Toast pecans at 350°F for 5-10 minutes, until golden.
1 cup pecans, rough chopped
Cut parchment to fit in bottom and sides of 8" x 8" pan. If you fold parchment right in the middle, half will go one way, the other piece in the opposite direction.
Place chips in microwave safe bowl. Microwave for 30 seconds, then remove from microwave and stir. Continue with 15 second intervals until chocolate is fully melted.
10 ounces dark chocolate chips, 10 ounces semi-sweet chocolate chips
Add condensed milk and butter, Stir, and microwave again, at 15 second intervals, until butter is melted, stirring in between.
14 ounces can sweetened condensed milk, 1/4 cup Butter
Add bourbon and salt. Mix thoroughly.
1/4 cup bourbon, 1/4 teaspoon Salt
Stir in pecans.
Pour into prepared pan. Level off with spatula. Top with pink salt.

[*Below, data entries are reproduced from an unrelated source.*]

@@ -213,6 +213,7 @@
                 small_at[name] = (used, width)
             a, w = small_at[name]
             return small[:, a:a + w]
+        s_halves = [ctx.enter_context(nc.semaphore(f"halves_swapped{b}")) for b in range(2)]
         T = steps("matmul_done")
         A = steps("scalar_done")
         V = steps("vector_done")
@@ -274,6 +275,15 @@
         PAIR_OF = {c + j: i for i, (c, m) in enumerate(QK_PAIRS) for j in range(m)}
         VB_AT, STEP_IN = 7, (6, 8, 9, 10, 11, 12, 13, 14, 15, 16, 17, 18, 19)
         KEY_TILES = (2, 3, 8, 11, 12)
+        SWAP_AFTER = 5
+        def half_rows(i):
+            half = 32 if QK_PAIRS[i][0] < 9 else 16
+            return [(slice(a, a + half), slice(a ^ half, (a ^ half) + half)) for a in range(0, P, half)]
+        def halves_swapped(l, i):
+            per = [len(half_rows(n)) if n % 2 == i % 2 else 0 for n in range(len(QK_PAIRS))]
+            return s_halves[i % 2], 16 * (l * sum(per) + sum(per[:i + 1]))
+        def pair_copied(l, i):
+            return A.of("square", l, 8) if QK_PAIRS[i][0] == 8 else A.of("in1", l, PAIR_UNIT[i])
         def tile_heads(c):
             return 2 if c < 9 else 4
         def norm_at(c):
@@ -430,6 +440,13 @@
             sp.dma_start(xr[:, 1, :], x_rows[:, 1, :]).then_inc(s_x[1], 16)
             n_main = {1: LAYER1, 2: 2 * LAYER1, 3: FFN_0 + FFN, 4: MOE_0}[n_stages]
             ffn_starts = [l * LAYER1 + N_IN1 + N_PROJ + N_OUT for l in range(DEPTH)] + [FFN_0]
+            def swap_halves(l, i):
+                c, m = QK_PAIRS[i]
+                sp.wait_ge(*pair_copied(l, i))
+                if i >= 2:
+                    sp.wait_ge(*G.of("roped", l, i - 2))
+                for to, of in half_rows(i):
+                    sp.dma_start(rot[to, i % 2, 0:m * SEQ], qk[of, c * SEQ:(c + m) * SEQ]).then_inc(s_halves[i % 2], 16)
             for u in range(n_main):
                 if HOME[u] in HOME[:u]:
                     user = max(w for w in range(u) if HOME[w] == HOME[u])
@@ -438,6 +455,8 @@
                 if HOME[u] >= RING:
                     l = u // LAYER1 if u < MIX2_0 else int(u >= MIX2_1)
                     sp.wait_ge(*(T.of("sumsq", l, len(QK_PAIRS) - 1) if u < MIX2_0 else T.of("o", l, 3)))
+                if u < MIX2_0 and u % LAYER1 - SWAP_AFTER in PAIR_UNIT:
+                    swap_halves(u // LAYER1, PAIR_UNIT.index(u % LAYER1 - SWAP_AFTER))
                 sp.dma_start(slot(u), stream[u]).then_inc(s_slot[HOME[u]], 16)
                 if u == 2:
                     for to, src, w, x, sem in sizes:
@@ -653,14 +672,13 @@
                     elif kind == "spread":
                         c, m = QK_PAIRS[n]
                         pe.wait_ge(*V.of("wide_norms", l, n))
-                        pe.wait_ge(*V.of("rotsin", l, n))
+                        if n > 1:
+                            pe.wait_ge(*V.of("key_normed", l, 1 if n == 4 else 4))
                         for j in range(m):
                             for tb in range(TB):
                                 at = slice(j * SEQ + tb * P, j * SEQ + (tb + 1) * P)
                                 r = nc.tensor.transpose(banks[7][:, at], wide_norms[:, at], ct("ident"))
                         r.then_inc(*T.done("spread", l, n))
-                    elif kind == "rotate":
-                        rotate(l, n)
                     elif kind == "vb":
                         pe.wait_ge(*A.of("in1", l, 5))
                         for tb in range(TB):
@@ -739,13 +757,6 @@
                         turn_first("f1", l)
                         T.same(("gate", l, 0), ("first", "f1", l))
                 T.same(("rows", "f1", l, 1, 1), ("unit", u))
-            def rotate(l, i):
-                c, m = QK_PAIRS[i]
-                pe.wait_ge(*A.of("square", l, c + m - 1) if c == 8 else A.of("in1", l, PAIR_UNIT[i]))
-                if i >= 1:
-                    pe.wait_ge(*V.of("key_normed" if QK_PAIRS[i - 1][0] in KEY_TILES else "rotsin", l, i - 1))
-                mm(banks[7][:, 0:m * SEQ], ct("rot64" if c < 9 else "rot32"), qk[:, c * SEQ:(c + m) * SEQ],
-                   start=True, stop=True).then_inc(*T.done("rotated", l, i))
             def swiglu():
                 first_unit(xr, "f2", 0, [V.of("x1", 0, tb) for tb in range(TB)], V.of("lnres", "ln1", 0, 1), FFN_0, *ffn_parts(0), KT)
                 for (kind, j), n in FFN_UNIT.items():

1 tablespoon Pink Himalayan Sea Salt
Refrigerate at least 2 hours or overnight. Cut with sharp knife into squares. If knife gets really sticky, you can rinse it under very hot water. Just make sure you dry it thoroughly.
Video
Notes
Don't skip the parchment paper. They will be hard to get out of the pan without it.Bourbon is optional. I use a very sharp paring knife or even my filet knife to cut them.Store between pieces of waxed paper, in air tight container.Best if consumed within 7 days.